The SHEEO data you so fondly love to cite (but only in the aggregate, and only when it suits your argument) show that in at least 21 states, there were real cuts in state support for public higher education between 2000 and 2014, due either to actual cuts in nominal appropriations (Michigan, Ohio, Pennsylvania, Colorado, Iowa) compounded by losses in purchasing power due to inflation, or because increases in nominal appropriations didn’t keep up with inflation (Arizona, Kansas, Kentucky, Minnesota, Louisiana, Mississippi, Missouri, New Hampshire, North Carolina, Oklahoma, Oregon, Rhode Island, S Carolina, Virginia, Washington, Wisconsin). In another 6 states, increases in nominal appropriations nearly kept up with inflation, or were slightly under it (Alabama, California, Delaware, Maine, Massachusetts, New Jersey, all around 30% nominal increases, or just under the SHEEO-calculated cumulative rate of inflation, but real cuts on the order of about 7% if you use the BLS cumulative inflation rate).
In the remaining 23 states, there were real increases in state aid to higher education over the 2000-2014 period, some quite large, e.g., Texas +$2.313 billion in nominal dollars (+50.9% in nominal dollars), Illinois +$1.587 billion (+70.9% in nominal dollars), New York +$2.251 billion (+83.8% in nominal dollars), Florida +1.155 billion (+44.5% in nominal dollars) during a period in which aggregate inflation was 31% or 37.5%, depending on which source you believe.
You keep pushing the falsehood that public universities haven’t been hurt by state budget cuts. Many have been, especially those in roughly half the states that have made real (inflation-adjusted) cuts to public higher education. In other states public colleges and universities collectively are getting as much or more money than ever in both inflation-adjusted and nominal dollars, though in almost all cases they’re being called upon to educate more students, so inflation-adjusted per-student state appropriations have declined even in most states where absolute state appropriations have kept up with or exceeded the rate of inflation.

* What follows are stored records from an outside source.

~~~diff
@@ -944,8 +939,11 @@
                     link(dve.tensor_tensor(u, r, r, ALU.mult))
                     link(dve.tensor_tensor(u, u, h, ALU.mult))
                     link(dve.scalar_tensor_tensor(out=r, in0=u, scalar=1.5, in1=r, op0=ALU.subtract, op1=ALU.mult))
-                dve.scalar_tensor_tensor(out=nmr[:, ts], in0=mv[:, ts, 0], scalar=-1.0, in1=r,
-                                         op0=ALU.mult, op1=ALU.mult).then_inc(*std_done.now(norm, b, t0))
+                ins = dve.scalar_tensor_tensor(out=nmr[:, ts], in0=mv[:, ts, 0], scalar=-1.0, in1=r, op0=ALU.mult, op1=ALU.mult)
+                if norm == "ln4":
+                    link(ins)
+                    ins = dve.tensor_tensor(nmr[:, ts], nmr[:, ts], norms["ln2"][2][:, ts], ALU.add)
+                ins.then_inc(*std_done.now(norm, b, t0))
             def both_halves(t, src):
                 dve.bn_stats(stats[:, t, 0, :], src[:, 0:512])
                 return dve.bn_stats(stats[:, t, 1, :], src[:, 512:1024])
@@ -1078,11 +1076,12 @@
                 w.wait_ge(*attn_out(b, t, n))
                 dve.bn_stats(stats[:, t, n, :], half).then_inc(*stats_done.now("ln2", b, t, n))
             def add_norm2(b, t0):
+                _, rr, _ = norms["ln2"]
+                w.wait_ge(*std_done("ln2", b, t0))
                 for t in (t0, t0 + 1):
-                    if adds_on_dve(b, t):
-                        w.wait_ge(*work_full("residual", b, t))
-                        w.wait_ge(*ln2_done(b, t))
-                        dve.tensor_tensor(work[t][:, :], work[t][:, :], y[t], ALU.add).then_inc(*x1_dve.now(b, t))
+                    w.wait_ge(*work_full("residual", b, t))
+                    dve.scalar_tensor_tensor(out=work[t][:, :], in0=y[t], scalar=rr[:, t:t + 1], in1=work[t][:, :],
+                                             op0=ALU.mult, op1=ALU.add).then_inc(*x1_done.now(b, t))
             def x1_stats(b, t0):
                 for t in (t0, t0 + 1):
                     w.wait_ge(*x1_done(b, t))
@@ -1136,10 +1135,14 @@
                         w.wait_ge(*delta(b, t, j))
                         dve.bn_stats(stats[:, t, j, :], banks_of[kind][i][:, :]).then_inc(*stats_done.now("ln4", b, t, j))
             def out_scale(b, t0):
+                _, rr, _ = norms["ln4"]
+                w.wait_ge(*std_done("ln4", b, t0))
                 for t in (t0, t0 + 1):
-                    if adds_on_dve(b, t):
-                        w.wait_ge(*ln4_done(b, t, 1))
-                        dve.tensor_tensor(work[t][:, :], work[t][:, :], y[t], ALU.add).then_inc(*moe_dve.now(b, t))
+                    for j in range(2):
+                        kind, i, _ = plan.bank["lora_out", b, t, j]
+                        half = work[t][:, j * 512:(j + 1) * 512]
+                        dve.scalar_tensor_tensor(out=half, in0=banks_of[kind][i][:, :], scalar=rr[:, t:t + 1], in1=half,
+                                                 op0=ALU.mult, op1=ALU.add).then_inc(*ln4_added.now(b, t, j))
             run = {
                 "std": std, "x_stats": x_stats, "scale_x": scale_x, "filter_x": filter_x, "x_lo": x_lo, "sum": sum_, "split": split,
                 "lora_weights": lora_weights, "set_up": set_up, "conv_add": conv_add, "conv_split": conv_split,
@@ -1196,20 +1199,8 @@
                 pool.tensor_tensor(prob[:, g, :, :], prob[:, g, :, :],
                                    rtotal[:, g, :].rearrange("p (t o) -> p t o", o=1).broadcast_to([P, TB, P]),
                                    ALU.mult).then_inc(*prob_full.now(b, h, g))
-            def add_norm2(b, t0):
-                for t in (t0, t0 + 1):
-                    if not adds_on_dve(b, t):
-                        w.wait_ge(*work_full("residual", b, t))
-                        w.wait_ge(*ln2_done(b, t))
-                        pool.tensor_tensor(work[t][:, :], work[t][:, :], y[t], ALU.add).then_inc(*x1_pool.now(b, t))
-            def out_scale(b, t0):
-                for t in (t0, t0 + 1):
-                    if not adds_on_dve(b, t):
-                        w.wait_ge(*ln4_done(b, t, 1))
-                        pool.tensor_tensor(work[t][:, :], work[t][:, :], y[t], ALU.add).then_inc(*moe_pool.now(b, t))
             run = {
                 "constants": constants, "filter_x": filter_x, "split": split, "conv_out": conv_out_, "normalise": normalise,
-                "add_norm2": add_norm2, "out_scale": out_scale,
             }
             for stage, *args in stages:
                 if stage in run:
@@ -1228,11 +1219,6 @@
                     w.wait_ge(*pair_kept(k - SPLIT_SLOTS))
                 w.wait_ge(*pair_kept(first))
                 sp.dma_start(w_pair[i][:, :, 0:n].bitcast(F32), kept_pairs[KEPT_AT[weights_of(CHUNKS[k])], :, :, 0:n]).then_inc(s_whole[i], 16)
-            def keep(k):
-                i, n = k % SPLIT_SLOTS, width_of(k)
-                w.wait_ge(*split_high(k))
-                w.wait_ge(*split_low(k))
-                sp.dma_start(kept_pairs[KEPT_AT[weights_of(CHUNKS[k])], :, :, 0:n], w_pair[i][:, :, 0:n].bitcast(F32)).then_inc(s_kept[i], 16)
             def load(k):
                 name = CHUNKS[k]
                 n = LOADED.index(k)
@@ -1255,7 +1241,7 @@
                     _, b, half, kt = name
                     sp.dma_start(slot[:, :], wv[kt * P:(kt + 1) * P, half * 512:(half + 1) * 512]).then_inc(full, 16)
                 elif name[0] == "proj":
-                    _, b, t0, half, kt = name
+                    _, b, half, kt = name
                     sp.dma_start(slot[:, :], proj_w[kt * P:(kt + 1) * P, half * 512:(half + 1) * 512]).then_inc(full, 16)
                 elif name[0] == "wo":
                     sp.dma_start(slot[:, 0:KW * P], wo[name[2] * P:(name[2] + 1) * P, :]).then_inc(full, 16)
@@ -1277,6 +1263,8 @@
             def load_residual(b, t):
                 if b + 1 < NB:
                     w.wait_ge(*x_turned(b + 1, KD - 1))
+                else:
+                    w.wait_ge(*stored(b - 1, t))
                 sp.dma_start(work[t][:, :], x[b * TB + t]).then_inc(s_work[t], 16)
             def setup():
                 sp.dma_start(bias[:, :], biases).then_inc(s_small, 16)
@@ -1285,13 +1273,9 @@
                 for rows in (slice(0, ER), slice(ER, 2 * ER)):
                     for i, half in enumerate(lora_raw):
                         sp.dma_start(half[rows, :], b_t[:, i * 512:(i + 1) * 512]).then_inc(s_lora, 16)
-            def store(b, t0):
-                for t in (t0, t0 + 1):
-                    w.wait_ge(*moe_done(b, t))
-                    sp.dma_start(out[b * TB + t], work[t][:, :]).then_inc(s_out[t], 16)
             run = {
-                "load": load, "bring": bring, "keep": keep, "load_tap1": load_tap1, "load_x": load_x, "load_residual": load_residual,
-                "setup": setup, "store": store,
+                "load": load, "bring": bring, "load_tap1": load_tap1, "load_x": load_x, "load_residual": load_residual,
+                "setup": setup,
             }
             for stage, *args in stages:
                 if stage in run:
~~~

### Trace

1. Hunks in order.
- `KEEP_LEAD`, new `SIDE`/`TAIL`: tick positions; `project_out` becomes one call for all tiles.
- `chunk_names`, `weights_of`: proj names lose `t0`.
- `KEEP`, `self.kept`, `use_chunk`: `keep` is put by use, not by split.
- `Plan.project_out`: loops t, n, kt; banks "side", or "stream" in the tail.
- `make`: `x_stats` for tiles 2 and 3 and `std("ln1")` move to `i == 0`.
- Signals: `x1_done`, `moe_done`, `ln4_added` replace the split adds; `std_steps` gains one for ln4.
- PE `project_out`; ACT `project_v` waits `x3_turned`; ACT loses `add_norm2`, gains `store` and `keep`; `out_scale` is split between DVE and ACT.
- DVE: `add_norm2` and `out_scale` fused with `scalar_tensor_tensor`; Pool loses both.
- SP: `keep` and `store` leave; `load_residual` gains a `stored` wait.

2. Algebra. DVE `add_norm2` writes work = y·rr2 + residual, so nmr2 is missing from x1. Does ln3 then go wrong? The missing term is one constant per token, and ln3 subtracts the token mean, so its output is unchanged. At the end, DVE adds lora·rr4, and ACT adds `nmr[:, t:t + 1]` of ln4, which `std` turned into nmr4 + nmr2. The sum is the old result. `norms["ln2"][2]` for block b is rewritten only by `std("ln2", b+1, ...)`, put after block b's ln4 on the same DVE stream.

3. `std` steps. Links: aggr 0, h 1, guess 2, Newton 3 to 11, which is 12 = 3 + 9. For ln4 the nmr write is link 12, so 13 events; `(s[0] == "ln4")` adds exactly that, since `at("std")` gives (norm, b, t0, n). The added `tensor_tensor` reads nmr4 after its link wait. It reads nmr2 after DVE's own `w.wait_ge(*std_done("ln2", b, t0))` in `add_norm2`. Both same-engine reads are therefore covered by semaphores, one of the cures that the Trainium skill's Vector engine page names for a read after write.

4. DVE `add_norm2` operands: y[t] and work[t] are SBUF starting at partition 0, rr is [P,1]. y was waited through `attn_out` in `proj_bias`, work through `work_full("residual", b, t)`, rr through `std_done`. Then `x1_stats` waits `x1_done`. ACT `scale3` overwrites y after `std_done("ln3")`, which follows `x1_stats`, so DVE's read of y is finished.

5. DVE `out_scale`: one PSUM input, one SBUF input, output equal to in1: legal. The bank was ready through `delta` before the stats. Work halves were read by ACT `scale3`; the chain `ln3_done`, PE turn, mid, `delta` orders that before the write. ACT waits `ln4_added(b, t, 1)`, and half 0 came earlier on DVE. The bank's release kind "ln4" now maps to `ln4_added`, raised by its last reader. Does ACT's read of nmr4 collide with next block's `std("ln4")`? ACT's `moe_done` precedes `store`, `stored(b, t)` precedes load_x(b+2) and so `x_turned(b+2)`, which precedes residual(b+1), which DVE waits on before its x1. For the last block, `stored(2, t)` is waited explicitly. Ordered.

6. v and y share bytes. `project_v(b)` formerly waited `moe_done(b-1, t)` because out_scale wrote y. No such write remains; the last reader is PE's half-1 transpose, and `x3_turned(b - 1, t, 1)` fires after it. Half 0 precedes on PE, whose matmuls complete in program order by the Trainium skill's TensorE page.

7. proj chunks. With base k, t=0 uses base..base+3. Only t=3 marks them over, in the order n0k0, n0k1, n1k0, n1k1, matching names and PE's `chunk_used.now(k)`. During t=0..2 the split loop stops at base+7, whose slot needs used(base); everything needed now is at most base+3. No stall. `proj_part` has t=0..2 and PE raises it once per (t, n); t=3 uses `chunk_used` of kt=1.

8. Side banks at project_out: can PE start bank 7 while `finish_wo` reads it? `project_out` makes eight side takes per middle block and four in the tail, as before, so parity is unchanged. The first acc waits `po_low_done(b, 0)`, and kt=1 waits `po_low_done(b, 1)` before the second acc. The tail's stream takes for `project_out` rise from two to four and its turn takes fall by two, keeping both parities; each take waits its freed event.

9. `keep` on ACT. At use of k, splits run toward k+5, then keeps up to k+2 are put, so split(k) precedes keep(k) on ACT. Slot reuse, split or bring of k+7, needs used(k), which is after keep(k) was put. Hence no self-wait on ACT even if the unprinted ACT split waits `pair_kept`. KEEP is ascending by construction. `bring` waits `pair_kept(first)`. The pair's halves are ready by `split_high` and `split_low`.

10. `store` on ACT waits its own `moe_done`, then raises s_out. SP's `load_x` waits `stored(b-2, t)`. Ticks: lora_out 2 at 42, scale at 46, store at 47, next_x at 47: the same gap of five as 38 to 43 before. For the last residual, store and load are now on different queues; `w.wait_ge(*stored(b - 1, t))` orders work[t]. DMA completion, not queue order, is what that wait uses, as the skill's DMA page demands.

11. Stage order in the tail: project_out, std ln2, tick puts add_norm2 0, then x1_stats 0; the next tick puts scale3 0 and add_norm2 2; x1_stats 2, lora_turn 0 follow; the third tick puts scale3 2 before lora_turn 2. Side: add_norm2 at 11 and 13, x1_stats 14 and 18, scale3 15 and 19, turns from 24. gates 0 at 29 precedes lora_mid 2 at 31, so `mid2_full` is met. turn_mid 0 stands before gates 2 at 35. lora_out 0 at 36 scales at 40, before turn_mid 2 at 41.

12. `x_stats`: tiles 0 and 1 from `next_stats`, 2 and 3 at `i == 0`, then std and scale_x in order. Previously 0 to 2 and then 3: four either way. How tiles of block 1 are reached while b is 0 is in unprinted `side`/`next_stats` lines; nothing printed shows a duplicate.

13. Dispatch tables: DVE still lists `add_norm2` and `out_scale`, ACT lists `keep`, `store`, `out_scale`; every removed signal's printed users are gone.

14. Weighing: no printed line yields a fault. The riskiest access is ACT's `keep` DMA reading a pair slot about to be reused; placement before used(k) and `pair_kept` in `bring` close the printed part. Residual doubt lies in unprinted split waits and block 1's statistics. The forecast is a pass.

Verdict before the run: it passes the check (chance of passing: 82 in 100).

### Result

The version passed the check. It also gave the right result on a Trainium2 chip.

Moreover, in some states the legislature has changed the formula by which funds are allocated in ways that have hammered some schools–often the state flagship… A document you yourself linked to in post #169 shows (Appendix A) that between 1989 and 2004, inflation-adjusted state general fund appropriations to the University of Virginia were slashed by 37.6%, while statewide general fund appropriations to higher education were cut by only 12.3% overall. William & Mary (-23.8%) and Virginia Tech (-19.6%) were also hit particularly hard, while some schools saw sharp increases, e.g., George Mason (+17.2%). And the legislature largely shielded the community colleges from budget cuts (-3.2%) while hammering the 4-year institutions (-15.0%).
Given how unevenly these cuts and increases fall, it seems pretty irresponsible to make blanket statements like, “The states didn’t reduce their overall level of support for state universities.” Many, roughly half, did. Others actually increased their overall level of support for public higher education–though it’s not clear how much of that increased support is going to 4-year public “universities” as opposed to community colleges, and it’s not clear that the older and better-established public flagships are enjoying that largess. In many states it seems that newer and faster-growing schools–often the pet project of some powerful state legislator–get priority funding, and it’s apparently assumed that the better-established, better-resourced flagships will find a way to fend for themselves. As they have, in large measure by raising tuition.